**PROBLEM REQUIREMENTS**
Copy exactly the lines of the records below, and only those lines, beginning with the line that contains "L0_attn_a_c_attn_b: float32 [384]" and ending with the line that contains "L2_attn_b_out_proj_w: float32 [128, 256]".
### SOURCE MATERIAL
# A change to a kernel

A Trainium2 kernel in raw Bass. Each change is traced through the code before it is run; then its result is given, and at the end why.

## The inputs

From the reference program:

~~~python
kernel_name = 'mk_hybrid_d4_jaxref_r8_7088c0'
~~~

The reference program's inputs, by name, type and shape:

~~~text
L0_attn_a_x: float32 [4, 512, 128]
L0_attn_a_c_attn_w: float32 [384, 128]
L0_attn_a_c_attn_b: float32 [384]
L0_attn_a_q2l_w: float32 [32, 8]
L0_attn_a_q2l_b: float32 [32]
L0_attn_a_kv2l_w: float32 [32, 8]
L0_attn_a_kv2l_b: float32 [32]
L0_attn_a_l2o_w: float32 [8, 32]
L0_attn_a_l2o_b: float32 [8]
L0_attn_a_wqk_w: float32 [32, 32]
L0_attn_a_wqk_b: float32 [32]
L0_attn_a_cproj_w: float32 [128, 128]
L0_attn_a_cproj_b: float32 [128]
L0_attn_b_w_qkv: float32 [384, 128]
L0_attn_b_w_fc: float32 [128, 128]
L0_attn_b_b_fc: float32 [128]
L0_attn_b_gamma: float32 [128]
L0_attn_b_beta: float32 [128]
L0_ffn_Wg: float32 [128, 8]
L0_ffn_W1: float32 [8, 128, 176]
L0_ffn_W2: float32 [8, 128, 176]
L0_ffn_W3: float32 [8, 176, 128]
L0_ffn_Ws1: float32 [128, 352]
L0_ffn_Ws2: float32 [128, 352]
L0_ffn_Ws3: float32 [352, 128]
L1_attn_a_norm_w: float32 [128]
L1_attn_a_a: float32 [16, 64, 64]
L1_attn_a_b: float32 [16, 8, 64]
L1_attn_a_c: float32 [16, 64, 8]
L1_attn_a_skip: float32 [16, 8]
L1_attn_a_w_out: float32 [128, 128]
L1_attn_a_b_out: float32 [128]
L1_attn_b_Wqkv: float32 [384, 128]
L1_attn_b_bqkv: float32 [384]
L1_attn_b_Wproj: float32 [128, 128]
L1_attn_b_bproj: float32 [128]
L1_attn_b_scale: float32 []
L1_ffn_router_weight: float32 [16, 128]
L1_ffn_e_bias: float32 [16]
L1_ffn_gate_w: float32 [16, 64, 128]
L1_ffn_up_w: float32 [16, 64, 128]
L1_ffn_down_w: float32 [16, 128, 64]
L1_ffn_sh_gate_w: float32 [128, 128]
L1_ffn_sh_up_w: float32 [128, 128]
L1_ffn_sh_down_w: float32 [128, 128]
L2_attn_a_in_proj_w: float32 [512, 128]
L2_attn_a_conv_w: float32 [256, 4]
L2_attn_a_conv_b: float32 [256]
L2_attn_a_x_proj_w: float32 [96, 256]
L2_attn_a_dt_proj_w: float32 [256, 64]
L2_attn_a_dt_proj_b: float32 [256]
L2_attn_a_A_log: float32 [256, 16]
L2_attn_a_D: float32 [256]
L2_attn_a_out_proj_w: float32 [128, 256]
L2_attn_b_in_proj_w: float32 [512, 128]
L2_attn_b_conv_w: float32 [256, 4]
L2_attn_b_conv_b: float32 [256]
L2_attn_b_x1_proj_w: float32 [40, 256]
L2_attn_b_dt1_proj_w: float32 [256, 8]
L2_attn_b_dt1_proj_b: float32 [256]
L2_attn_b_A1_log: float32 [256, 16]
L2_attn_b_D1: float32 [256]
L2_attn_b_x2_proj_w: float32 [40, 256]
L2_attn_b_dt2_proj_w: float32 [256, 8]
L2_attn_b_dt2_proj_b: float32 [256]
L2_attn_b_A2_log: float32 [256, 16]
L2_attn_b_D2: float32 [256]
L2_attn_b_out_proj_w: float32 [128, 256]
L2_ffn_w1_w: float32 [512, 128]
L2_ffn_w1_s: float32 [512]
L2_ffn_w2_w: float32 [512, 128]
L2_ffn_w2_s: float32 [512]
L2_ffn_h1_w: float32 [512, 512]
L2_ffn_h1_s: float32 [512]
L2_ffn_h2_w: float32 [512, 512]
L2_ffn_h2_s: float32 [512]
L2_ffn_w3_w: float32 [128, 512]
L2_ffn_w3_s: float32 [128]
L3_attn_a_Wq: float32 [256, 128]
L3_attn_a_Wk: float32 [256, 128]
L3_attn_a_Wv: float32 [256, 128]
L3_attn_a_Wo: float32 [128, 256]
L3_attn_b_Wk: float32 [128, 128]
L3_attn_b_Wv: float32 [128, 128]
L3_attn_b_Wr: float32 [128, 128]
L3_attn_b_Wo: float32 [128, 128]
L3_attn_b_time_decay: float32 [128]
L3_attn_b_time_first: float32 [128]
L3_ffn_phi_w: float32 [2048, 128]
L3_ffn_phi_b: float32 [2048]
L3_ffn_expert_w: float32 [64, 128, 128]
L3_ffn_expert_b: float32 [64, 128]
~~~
######
**TASK OUTPUT**
L0_attn_a_c_attn_b: float32 [384]
L0_attn_a_q2l_w: float32 [32, 8]
L0_attn_a_q2l_b: float32 [32]
L0_attn_a_kv2l_w: float32 [32, 8]
L0_attn_a_kv2l_b: float32 [32]
L0_attn_a_l2o_w: float32 [8, 32]
L0_attn_a_l2o_b: float32 [8]
L0_attn_a_wqk_w: float32 [32, 32]
L0_attn_a_wqk_b: float32 [32]
L0_attn_a_cproj_w: float32 [128, 128]
L0_attn_a_cproj_b: float32 [128]
L0_attn_b_w_qkv: float32 [384, 128]
L0_attn_b_w_fc: float32 [128, 128]
L0_attn_b_b_fc: float32 [128]
L0_attn_b_gamma: float32 [128]
L0_attn_b_beta: float32 [128]
L0_ffn_Wg: float32 [128, 8]
L0_ffn_W1: float32 [8, 128, 176]
L0_ffn_W2: float32 [8, 128, 176]
L0_ffn_W3: float32 [8, 176, 128]
L0_ffn_Ws1: float32 [128, 352]
L0_ffn_Ws2: float32 [128, 352]
L0_ffn_Ws3: float32 [352, 128]
L1_attn_a_norm_w: float32 [128]
L1_attn_a_a: float32 [16, 64, 64]
L1_attn_a_b: float32 [16, 8, 64]
L1_attn_a_c: float32 [16, 64, 8]
L1_attn_a_skip: float32 [16, 8]
L1_attn_a_w_out: float32 [128, 128]
L1_attn_a_b_out: float32 [128]
L1_attn_b_Wqkv: float32 [384, 128]
L1_attn_b_bqkv: float32 [384]
L1_attn_b_Wproj: float32 [128, 128]
L1_attn_b_bproj: float32 [128]
L1_attn_b_scale: float32 []
L1_ffn_router_weight: float32 [16, 128]
L1_ffn_e_bias: float32 [16]
L1_ffn_gate_w: float32 [16, 64, 128]
L1_ffn_up_w: float32 [16, 64, 128]
L1_ffn_down_w: float32 [16, 128, 64]
L1_ffn_sh_gate_w: float32 [128, 128]
L1_ffn_sh_up_w: float32 [128, 128]
L1_ffn_sh_down_w: float32 [128, 128]
L2_attn_a_in_proj_w: float32 [512, 128]
L2_attn_a_conv_w: float32 [256, 4]
L2_attn_a_conv_b: float32 [256]
L2_attn_a_x_proj_w: float32 [96, 256]
L2_attn_a_dt_proj_w: float32 [256, 64]
L2_attn_a_dt_proj_b: float32 [256]
L2_attn_a_A_log: float32 [256, 16]
L2_attn_a_D: float32 [256]
L2_attn_a_out_proj_w: float32 [128, 256]
L2_attn_b_in_proj_w: float32 [512, 128]
L2_attn_b_conv_w: float32 [256, 4]
L2_attn_b_conv_b: float32 [256]
L2_attn_b_x1_proj_w: float32 [40, 256]
L2_attn_b_dt1_proj_w: float32 [256, 8]
L2_attn_b_dt1_proj_b: float32 [256]
L2_attn_b_A1_log: float32 [256, 16]
L2_attn_b_D1: float32 [256]
L2_attn_b_x2_proj_w: float32 [40, 256]
L2_attn_b_dt2_proj_w: float32 [256, 8]
L2_attn_b_dt2_proj_b: float32 [256]
L2_attn_b_A2_log: float32 [256, 16]
L2_attn_b_D2: float32 [256]
L2_attn_b_out_proj_w: float32 [128, 256]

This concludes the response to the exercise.